*** Extracted information Section Begins ***

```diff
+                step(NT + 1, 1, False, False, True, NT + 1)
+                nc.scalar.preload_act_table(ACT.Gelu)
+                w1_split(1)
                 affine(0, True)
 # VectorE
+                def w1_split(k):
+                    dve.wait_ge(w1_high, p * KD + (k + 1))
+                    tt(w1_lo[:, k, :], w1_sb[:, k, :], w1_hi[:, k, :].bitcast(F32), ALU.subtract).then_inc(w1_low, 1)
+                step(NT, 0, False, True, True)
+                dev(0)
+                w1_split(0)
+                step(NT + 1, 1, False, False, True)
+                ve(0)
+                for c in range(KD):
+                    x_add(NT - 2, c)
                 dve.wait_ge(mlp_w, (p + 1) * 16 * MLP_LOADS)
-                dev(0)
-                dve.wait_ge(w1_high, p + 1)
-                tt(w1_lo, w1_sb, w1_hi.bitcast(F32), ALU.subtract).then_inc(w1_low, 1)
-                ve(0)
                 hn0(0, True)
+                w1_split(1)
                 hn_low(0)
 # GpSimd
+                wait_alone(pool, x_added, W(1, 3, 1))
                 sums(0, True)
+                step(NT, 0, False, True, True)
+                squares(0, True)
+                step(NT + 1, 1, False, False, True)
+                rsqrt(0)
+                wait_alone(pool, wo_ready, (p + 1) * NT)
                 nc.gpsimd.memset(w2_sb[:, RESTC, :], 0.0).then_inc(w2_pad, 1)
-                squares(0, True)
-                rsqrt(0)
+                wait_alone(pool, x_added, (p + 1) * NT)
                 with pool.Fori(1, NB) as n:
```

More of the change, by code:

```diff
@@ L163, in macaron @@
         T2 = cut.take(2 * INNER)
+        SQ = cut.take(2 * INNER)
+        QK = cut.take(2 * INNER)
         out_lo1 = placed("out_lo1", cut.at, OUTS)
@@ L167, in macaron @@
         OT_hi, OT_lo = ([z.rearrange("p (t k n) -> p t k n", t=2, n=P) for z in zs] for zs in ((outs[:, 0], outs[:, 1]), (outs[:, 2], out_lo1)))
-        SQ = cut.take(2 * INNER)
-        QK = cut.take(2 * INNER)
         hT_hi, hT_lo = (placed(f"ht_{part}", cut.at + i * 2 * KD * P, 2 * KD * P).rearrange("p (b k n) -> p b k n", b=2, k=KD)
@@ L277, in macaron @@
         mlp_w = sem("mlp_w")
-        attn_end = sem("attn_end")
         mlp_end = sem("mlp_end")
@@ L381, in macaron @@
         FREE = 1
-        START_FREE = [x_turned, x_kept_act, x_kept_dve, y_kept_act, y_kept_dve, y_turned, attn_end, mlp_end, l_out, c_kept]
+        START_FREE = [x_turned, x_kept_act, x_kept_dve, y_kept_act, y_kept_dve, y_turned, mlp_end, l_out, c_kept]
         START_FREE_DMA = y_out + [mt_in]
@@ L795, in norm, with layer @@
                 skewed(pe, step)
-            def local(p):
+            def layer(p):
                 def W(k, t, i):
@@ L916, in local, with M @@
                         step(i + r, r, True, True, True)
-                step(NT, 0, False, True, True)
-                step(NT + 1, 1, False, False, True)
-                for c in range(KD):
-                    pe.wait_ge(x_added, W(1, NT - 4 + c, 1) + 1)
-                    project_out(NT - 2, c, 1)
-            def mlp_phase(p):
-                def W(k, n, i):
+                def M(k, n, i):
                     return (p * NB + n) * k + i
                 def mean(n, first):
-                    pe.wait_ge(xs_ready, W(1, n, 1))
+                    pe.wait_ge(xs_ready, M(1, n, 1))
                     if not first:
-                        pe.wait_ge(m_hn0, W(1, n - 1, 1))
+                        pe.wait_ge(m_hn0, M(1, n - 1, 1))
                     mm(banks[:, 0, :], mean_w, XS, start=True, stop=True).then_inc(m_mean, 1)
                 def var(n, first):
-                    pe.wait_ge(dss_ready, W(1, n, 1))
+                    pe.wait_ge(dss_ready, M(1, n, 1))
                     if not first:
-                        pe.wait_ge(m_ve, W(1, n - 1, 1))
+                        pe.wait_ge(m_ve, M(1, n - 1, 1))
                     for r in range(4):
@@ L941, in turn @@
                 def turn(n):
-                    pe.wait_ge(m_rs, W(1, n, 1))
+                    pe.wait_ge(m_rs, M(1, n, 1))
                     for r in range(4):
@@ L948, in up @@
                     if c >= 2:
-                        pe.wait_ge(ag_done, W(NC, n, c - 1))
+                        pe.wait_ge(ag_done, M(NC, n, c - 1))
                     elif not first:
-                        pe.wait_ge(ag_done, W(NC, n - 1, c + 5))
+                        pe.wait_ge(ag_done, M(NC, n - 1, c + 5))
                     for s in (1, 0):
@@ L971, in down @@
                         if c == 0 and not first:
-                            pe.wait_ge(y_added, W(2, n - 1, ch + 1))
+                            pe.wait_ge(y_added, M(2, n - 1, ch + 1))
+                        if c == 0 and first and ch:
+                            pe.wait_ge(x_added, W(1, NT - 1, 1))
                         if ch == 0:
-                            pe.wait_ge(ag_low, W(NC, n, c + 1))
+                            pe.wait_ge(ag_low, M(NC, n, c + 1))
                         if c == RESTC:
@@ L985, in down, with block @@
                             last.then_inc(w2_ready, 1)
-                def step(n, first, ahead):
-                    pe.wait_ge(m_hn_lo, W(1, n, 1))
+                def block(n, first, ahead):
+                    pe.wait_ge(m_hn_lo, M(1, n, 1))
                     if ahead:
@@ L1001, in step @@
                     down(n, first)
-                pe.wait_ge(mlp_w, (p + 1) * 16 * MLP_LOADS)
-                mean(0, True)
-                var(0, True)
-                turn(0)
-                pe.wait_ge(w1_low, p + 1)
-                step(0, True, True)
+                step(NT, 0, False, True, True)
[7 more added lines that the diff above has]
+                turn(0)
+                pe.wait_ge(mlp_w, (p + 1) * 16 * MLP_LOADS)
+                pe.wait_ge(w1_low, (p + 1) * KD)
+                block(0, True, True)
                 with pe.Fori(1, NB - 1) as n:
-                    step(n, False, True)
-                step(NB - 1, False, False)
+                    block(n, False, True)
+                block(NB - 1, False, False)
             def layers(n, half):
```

*** Extracted information Section Ends ***

Search the data above for lines holding "INNER" and copy each of them.

▶ Finished exercise
         T2 = cut.take(2 * INNER)
+        SQ = cut.take(2 * INNER)
+        QK = cut.take(2 * INNER)
-        SQ = cut.take(2 * INNER)
-        QK = cut.take(2 * INNER)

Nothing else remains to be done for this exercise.